Cassava is a versatile root vegetable that is used in a variety of ways around the world. Here are some of the most common uses of cassava:

  1. Food: Cassava is a staple food in many parts of Africa, Asia, and South America. It can be boiled, baked, fried, or mashed and used in a variety of dishes, including stews, soups, and porridges. Cassava is also processed into flour, which is used to make bread, pancakes, and other baked goods.
  2. Animal feed: Cassava leaves and stems are a good source of nutrition for livestock, particularly pigs and poultry. They are often used as a feed supplement or as a substitute for other types of feed.
  3. Industrial uses: Cassava starch and flour are used in a variety of industrial applications, including paper and textile production, as well as the manufacturing of adhesives, coatings, and other products.
  4. Fuel: Cassava can be used as a biofuel to produce ethanol, which is a renewable source of energy.
  5. Medicine: Cassava has been used in traditional medicine to treat a variety of ailments, including fever, diarrhea, and skin disorders.

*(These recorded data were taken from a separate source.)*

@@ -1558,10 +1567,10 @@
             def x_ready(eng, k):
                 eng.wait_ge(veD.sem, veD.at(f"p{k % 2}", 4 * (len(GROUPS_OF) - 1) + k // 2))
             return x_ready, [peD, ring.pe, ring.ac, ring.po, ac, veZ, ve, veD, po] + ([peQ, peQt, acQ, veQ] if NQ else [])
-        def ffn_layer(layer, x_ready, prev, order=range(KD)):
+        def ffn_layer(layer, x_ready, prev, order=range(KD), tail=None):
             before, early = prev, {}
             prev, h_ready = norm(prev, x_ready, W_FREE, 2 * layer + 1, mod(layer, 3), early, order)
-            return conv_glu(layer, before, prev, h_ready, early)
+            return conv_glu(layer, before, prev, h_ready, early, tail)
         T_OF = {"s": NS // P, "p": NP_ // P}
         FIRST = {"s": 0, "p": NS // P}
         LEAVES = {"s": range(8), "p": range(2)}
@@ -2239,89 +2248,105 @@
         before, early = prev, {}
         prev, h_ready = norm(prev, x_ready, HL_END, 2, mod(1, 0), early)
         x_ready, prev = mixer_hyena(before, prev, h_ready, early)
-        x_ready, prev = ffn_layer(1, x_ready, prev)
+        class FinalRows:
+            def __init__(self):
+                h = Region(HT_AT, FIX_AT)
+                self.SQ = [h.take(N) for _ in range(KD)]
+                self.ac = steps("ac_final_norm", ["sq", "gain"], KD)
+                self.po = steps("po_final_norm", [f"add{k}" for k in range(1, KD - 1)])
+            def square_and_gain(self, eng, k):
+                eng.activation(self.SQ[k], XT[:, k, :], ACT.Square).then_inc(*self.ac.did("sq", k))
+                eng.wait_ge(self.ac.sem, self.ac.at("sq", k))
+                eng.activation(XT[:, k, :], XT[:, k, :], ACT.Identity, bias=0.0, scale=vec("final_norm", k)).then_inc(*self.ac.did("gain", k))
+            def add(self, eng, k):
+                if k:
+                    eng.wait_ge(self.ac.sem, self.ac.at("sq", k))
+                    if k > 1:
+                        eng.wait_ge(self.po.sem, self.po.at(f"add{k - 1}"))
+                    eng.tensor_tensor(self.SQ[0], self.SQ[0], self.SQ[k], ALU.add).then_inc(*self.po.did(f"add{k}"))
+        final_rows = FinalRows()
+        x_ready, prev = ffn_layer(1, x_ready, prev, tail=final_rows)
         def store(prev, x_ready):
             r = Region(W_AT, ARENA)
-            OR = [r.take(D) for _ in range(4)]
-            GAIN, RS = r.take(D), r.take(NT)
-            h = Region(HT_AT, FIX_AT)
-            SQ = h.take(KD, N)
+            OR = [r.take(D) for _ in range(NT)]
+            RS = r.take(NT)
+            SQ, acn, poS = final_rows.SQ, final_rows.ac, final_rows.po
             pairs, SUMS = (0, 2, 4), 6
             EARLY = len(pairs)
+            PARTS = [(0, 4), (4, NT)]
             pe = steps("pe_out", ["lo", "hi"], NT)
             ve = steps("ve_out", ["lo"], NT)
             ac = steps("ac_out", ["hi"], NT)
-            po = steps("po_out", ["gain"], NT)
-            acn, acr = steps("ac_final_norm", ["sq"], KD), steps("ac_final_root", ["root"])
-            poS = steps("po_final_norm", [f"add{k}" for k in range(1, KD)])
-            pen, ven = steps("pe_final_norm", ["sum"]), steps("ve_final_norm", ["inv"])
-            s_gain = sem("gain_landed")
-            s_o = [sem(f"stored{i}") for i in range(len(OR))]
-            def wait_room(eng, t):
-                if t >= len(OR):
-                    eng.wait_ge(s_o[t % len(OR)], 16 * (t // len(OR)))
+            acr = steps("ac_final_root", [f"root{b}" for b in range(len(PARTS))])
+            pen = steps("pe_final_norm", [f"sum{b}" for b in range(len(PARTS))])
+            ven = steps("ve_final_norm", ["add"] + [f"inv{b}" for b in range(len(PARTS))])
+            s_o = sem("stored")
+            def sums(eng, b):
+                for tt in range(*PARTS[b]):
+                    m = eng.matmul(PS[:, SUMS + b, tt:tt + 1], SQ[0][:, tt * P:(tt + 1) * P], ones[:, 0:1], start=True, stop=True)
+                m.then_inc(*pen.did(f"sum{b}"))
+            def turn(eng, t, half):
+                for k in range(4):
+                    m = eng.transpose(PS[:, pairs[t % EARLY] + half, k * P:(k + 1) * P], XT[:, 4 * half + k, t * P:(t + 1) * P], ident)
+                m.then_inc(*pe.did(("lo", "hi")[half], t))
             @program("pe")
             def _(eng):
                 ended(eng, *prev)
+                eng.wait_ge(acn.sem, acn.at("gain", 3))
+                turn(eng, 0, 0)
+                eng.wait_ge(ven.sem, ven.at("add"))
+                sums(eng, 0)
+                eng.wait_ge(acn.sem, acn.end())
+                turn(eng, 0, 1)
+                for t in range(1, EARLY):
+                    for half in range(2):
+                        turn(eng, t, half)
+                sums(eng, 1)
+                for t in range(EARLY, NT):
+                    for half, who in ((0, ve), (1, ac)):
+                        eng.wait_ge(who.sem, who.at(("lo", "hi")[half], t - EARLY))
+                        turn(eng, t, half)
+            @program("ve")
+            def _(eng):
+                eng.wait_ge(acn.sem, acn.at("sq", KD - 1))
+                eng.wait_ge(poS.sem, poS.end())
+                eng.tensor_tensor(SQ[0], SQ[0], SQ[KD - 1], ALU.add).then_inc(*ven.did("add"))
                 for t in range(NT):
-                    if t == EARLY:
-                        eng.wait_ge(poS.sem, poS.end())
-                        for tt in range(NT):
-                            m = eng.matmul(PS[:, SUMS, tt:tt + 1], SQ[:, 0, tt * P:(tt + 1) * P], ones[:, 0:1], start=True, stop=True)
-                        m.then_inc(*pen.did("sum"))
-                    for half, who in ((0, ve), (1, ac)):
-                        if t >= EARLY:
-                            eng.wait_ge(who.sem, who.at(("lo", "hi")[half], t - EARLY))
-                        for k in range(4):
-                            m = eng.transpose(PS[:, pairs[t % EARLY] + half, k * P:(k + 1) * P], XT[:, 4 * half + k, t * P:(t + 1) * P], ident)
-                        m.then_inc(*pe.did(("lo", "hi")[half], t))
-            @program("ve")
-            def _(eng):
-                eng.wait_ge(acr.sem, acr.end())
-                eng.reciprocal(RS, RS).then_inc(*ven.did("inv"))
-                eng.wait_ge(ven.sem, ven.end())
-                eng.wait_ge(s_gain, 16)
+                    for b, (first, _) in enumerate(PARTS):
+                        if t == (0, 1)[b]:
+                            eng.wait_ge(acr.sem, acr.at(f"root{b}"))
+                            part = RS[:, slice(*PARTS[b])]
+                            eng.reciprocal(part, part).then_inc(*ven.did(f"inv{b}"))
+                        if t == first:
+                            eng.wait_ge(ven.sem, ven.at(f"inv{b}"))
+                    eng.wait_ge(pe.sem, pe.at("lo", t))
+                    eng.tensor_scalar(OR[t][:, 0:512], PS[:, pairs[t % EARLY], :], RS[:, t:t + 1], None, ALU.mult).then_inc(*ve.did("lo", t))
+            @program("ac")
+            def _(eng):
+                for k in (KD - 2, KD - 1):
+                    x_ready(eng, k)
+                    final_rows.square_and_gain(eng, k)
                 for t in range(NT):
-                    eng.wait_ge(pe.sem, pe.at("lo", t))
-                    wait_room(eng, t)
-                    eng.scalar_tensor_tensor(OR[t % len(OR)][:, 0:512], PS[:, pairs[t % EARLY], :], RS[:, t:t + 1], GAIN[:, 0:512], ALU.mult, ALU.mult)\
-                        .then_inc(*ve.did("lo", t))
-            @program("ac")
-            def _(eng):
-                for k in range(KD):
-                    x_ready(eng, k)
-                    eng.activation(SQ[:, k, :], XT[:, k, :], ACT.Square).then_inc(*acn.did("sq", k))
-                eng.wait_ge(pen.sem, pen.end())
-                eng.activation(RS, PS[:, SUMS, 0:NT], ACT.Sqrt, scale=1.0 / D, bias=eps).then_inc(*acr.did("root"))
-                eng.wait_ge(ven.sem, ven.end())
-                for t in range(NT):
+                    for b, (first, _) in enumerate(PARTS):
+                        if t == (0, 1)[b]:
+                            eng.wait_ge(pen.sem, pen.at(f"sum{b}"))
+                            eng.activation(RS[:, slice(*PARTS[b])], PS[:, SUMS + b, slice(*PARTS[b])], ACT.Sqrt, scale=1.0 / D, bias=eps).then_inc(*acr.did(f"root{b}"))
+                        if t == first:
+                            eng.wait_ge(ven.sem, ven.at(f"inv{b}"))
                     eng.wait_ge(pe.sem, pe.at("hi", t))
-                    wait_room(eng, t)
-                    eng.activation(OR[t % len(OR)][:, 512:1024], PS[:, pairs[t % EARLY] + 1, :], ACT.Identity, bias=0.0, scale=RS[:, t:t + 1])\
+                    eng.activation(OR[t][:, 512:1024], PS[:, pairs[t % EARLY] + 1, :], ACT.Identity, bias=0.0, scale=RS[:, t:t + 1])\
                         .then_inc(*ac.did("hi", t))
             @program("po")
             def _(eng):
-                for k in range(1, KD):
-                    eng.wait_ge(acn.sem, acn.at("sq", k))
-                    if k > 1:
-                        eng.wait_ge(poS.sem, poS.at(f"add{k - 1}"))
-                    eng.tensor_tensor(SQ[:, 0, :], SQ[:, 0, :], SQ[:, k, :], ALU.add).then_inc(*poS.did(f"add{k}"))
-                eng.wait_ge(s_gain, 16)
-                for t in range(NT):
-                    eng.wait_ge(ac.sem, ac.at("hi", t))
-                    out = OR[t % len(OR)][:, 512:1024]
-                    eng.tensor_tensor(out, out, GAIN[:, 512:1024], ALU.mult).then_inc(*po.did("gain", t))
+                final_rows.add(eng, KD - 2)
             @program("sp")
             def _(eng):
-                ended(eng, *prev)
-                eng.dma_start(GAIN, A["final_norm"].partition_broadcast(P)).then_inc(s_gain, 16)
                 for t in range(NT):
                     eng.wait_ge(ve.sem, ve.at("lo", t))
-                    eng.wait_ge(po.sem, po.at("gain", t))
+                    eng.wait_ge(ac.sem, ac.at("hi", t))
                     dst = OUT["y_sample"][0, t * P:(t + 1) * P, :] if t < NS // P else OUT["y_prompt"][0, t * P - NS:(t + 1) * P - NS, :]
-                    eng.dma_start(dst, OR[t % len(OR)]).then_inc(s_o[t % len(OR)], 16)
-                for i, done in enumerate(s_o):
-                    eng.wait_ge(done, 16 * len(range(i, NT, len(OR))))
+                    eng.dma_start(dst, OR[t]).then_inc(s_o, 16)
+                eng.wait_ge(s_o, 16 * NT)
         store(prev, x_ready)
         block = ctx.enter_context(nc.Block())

It contains compounds that have been shown to have anti-inflammatory and anti-cancer properties.
  6. Household products: Cassava starch is often used to make biodegradable bags, plates, and other environmentally friendly household products.

Overall, cassava is a versatile crop that has a wide range of uses. Its importance as a food source, particularly in areas where other crops are difficult to grow, cannot be overstated. Additionally, its industrial, medicinal, and other uses make it a valuable commodity in many parts of the world.